# AD623-Unable to change gain or reference voltage

I have an air flow sensor (FS1012-1100NG) with expected differential output voltages ranging from -1mV to 20mV and I need to 1) know the precise value (mV) and gain to correlate V with airflow 2) make sure that value has long-term stability (order of days) and 3) end up with a voltage that makes the best use of my 12bit ADC.

I'm using an AD623 with a single supply (3.3V) with the FS1012 connected per the datasheet (see image).

• pins 1&8 Gain Resistor (I've tried 100ohm-1Mohm but no change in output/gain)
• pins 2&3 TP2+ and TP1+ (I've checked these and there is a differential voltage of about 2-3mV at max airflow)
• pins 4&7 Ground and 3.3V
• pin 5 Ref (Tested 0-3V using voltage divider, no change in output/offset)
• pin 6 Output (to digital multi-meter with ref to ground)

What am I doing wrong? Is there a better differential amplifier I should be using? Thank you in advance!

• Any INA with programmable gain shud work. BUT Vin MUST be within Vcm range near V+/2 so you do this with Rdivider pullup network. Aug 22, 2020 at 0:29
• Use an R network pack for best CMRR noise rejection Aug 22, 2020 at 0:36
• @brhans Yes all grounds are common. Aug 22, 2020 at 1:25
• @tlfong01 The AD623 is the diff. amp. How would you recommend measuring 0-20mV? Aug 22, 2020 at 2:34

INA126 specs for common mode range is undefined at Vs+=3.3, Vs-=0 yet it says works to Vs=3V I can see the Vcm only shifts down with Vs+ due to high side current source voltage drop. So I take 3.3/5 x100% of the Fig 22 mean voltage of 1.6V. this equals 3.3/5*1.6= ≈1.0V rounded down.

• using 100000x more current than input bias current to minimize offset from input bias current
• we get a 4 resistor solution with no loss of differential input. from Fig 14 Ib≈14 nA so you can make 1V with >1.4mA roughly even 1mA with this low impedance is OK.

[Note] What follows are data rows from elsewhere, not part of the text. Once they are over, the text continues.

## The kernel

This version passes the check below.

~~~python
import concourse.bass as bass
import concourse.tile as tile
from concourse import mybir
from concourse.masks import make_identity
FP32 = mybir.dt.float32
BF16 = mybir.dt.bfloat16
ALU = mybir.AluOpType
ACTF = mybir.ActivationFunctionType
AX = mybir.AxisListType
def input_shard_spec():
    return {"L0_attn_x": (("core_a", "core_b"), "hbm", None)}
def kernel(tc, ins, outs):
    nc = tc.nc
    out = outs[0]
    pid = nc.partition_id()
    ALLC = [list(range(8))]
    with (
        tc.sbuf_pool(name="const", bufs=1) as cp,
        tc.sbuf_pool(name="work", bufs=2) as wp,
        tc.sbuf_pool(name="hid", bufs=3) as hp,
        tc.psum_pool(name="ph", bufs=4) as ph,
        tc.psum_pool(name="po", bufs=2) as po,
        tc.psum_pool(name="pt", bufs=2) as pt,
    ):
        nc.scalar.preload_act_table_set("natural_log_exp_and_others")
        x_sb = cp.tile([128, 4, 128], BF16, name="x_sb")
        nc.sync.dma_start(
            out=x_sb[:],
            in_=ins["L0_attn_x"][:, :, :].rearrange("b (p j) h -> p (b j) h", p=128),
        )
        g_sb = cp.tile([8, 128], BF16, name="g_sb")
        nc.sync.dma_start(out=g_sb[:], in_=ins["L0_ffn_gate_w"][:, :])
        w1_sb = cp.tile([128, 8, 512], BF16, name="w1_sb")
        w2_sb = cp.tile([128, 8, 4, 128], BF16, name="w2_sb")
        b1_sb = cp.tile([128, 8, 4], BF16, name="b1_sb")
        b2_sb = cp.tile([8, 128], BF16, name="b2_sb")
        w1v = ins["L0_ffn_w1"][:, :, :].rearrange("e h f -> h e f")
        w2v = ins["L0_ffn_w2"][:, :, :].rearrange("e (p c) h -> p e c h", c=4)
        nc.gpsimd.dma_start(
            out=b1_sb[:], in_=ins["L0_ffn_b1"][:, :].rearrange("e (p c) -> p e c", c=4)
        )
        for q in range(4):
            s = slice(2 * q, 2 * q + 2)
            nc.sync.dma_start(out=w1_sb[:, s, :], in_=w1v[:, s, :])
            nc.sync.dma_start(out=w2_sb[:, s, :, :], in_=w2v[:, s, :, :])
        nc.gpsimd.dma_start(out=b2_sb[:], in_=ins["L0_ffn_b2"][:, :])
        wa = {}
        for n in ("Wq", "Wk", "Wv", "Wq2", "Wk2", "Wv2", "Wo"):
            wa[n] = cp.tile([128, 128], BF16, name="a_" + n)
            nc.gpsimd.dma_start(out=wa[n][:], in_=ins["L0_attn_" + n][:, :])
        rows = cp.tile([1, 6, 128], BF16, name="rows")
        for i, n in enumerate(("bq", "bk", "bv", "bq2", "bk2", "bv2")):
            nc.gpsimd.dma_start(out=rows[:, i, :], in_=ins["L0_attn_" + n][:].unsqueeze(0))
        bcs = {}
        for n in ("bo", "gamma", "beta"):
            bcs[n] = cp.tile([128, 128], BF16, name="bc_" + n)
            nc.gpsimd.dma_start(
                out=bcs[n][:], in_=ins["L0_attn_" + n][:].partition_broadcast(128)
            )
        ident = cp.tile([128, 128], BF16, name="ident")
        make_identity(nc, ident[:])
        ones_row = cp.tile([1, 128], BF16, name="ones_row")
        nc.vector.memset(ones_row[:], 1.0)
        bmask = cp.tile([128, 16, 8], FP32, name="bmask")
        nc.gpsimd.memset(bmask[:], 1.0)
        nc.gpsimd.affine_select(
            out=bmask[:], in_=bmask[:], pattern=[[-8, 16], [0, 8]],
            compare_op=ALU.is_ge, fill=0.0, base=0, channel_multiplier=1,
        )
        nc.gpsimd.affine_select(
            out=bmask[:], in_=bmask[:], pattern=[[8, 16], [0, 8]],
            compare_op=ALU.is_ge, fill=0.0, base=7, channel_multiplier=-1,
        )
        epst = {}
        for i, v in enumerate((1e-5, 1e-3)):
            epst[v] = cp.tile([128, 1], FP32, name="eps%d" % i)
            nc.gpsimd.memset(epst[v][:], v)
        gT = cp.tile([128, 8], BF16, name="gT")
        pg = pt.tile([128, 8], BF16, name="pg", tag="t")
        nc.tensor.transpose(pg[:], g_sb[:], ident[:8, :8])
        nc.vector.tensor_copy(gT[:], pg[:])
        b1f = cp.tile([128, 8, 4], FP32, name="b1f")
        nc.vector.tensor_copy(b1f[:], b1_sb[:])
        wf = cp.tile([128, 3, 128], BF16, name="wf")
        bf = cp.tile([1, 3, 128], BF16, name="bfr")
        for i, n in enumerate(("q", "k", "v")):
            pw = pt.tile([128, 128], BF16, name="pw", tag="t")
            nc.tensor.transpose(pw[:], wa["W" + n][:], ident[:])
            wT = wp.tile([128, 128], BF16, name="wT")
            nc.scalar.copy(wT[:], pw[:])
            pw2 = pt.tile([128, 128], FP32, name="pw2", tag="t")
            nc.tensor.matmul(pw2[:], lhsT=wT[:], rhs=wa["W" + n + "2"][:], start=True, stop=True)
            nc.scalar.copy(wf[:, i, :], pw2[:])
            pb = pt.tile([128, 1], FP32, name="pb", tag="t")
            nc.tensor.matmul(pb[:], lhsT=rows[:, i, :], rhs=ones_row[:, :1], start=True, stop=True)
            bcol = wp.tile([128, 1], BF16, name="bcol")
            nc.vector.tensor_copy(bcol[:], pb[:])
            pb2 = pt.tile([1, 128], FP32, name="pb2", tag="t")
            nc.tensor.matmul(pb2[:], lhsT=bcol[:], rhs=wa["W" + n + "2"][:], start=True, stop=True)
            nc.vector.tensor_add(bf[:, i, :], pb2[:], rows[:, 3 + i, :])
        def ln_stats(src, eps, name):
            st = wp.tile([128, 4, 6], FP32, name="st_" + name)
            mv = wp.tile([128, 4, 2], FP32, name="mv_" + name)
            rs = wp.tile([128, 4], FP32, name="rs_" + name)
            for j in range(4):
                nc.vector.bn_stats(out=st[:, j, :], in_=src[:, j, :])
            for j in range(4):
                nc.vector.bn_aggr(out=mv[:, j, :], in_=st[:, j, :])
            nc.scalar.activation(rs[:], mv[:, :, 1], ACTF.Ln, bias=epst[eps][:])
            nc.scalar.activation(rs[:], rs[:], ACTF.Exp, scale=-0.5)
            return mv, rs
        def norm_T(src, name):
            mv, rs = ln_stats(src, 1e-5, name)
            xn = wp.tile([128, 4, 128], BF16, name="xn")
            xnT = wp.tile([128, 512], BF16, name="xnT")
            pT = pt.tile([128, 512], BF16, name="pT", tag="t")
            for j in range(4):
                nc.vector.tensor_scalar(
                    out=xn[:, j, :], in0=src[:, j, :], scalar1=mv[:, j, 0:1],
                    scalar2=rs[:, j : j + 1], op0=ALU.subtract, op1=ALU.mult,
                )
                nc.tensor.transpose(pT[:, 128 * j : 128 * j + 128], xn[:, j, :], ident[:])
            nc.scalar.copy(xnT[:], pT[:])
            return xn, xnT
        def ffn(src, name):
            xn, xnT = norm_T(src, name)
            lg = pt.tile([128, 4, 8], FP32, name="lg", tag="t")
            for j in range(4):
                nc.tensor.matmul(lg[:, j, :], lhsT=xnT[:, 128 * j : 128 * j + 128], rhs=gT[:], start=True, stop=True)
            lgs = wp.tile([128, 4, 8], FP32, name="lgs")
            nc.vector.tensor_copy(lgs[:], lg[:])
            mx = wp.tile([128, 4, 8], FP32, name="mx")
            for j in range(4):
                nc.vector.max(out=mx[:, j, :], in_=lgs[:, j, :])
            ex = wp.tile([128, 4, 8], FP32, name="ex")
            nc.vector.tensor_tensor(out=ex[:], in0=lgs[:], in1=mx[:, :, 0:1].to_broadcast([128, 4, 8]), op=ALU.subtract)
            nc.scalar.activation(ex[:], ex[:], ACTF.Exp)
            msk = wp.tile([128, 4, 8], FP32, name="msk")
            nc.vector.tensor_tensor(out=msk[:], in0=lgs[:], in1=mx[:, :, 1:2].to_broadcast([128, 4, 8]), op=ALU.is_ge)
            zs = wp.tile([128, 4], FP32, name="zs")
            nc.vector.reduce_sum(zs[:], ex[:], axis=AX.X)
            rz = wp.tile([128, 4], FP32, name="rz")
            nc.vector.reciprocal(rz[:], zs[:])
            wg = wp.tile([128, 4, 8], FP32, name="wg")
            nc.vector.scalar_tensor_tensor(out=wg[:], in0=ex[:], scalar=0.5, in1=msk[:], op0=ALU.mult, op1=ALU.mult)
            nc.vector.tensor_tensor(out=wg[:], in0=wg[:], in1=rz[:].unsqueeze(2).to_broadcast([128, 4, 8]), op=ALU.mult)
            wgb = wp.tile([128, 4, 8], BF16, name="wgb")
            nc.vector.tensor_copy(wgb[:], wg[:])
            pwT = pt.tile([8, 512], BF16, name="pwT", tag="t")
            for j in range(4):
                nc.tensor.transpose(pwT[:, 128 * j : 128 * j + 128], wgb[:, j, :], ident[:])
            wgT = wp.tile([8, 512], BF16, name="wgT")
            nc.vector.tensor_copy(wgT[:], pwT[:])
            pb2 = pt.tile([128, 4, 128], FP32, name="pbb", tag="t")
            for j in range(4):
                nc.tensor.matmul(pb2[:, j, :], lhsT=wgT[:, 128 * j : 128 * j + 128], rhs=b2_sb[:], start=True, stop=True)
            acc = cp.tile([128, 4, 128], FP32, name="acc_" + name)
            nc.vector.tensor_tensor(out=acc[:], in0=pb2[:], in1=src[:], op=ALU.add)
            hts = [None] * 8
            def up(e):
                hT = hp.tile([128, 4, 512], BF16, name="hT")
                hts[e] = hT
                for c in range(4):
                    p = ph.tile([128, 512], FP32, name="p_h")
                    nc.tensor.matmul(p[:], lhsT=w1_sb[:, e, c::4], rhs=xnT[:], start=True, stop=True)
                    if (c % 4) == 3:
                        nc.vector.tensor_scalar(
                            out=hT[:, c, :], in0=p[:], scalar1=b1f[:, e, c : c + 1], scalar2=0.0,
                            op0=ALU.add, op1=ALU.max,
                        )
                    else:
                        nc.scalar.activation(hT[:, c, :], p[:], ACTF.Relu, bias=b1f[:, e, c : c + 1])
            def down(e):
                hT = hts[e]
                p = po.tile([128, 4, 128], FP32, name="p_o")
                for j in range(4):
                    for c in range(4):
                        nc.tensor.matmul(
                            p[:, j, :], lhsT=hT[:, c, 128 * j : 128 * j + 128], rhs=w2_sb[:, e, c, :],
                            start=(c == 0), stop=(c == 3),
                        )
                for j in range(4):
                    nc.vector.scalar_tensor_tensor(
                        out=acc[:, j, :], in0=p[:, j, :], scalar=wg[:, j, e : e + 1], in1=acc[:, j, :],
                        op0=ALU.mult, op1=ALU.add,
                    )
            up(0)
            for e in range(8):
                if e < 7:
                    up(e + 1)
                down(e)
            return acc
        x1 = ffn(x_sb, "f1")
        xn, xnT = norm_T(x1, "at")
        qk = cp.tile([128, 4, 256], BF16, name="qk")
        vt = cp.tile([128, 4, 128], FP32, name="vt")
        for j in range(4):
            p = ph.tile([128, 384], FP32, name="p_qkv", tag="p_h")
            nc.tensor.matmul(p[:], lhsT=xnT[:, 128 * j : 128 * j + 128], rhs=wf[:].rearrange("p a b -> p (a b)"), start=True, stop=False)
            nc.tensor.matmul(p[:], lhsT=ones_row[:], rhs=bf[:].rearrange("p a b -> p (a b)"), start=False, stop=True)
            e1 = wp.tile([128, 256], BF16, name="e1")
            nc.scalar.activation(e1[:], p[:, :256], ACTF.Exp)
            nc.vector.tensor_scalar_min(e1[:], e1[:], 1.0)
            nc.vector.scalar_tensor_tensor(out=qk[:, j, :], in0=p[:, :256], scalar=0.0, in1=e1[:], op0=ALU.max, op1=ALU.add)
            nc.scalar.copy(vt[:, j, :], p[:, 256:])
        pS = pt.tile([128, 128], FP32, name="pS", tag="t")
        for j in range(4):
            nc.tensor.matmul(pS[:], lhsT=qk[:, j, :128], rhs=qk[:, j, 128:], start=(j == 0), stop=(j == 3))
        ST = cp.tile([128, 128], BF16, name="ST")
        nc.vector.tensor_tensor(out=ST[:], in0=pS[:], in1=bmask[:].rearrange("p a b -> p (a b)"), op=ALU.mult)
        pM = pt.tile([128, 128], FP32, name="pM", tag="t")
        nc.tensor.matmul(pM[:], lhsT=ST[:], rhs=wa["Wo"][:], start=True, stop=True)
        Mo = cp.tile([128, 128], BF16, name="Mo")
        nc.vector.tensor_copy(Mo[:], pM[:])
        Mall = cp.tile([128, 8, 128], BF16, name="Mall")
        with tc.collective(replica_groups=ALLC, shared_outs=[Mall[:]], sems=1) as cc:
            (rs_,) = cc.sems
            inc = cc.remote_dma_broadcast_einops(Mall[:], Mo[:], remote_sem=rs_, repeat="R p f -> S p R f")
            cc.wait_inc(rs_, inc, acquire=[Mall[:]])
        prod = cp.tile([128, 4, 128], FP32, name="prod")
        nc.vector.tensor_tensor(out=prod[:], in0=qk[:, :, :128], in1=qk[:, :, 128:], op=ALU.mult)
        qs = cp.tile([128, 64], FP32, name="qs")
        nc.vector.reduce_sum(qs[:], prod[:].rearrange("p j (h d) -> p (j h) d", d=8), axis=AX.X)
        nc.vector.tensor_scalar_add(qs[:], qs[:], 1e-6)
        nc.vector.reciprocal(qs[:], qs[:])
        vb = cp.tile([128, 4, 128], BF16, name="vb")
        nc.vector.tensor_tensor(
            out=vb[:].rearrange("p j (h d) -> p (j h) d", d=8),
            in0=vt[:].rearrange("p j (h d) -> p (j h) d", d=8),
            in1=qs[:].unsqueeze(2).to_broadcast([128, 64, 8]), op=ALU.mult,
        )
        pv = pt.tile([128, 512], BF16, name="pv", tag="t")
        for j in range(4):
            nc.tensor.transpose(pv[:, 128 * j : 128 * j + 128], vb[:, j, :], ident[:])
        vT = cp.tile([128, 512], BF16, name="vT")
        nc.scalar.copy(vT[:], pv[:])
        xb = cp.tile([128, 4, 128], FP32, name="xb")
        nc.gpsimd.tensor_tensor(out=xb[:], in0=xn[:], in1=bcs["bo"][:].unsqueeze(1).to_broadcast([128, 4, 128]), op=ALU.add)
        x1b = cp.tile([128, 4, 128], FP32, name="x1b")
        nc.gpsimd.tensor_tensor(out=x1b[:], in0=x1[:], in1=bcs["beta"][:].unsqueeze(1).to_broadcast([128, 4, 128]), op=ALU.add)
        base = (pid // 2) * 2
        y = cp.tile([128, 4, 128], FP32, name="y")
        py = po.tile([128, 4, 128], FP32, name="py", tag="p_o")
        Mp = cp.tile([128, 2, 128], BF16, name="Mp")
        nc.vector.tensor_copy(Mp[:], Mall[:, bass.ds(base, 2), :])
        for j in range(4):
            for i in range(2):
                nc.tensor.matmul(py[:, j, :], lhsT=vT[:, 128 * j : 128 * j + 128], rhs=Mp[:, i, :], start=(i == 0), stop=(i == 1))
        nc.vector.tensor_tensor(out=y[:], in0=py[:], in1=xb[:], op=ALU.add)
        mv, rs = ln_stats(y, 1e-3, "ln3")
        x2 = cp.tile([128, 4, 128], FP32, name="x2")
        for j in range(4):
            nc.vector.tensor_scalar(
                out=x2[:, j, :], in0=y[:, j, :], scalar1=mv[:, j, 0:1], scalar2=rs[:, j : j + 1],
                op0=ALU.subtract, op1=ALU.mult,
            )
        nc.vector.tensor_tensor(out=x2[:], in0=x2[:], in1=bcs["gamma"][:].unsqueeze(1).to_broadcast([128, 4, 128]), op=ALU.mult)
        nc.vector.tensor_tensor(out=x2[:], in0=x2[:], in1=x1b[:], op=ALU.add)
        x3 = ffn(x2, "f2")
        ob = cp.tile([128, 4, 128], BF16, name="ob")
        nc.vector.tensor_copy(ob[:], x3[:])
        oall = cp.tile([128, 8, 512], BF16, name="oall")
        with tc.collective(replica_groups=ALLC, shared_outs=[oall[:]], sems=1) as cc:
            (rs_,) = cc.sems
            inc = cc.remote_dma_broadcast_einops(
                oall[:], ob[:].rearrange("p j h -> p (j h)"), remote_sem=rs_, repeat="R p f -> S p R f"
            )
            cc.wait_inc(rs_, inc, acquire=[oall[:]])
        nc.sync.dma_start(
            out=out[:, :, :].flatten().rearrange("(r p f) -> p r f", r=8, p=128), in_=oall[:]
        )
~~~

thus Rpu=2.3k, Rpd=1.0k I=3.3/ 3.3k=1mA , Vth= 1/3.3 x 3.3V=1.0V. Pullup (pu) to 3.3V, Down(pd) to 0 V pref using lowest error tolerance if using gain=1000 to minimize DC out offset.

Then use a lower Zcm bias resistors for each INA input between Zsource and ZIn(INA)

## my preference

Use a 1.0 V LDO with RF cap and RC bias to both inputs at 1.0V. this gives better differential noise rejection and common mode line noise rejection. Using RC=<50ms and R= 50k, C=1uF

Somehow you must to define your nominal input voltage and output if you want unipolar from 0V or bipolar centred around midscale output. TBD

simulate this circuit – Schematic created using CircuitLab

• Where are you seeing this on the data sheet? I have a limited power supply of 3.3V so Vcm cannot get 3.75V above the ref pin Aug 22, 2020 at 15:21
• Sorry let me correct it, I re-read spec Aug 22, 2020 at 15:34
• I really appreciate your help! I'm not quite sure I understand the significance of the 1mA current since the thermophiles in my flow sensor (FS1012) have a resistance of 200KOhm. I've changed the setup of my wires to make the ground for my sensor and ref pins the same at 1V (like I think you are indicating) to both up my common mode voltage and improve the swing range. Is this what you meant? Any chance you could include a diagram to clarify anything I missed. Aug 22, 2020 at 17:50
• Thanks for including the Pile specs of 200k Aug 22, 2020 at 20:47
• I've attempted your setup but the output doesn't change when I vary the gain or ref voltage even though the input measurably changes. I've added this additional figure to my OP to show maybe a thermopile is more of a voltage source and so the offset voltage should come before the sensor. When I do this the gain finally impacts the output but the range seems very limited to whatever ref voltage I choose. The range improves when Vref is the same as the CM voltage of the thermopile. Why is this? How can I improve the range to get as close to rail to rail as possible? Aug 22, 2020 at 21:48

After much trial and error, I've concluded that a minimum offset voltage for both the reference and thermopile "virtual grounds" (aka TP1- and TP2-) needs to be +0.8V-1.0V above ground. The thermopile needs to be considered a voltage source and so the second figure in my OP is the basis for moving forward. I don't understand why this is but it is likely related to the topology of the In-Amp since ref directly tied to the gain shown in the block diagram for INA126. I also suspect there is a "deadzone" in the common mode graphs that is disregarded by using the term Vd/2.

I can say with confidence INA126 is the way to go and without @TonyStewartSunnyskyguyEE75 I wouldn't have come to an answer. Thank you for your help!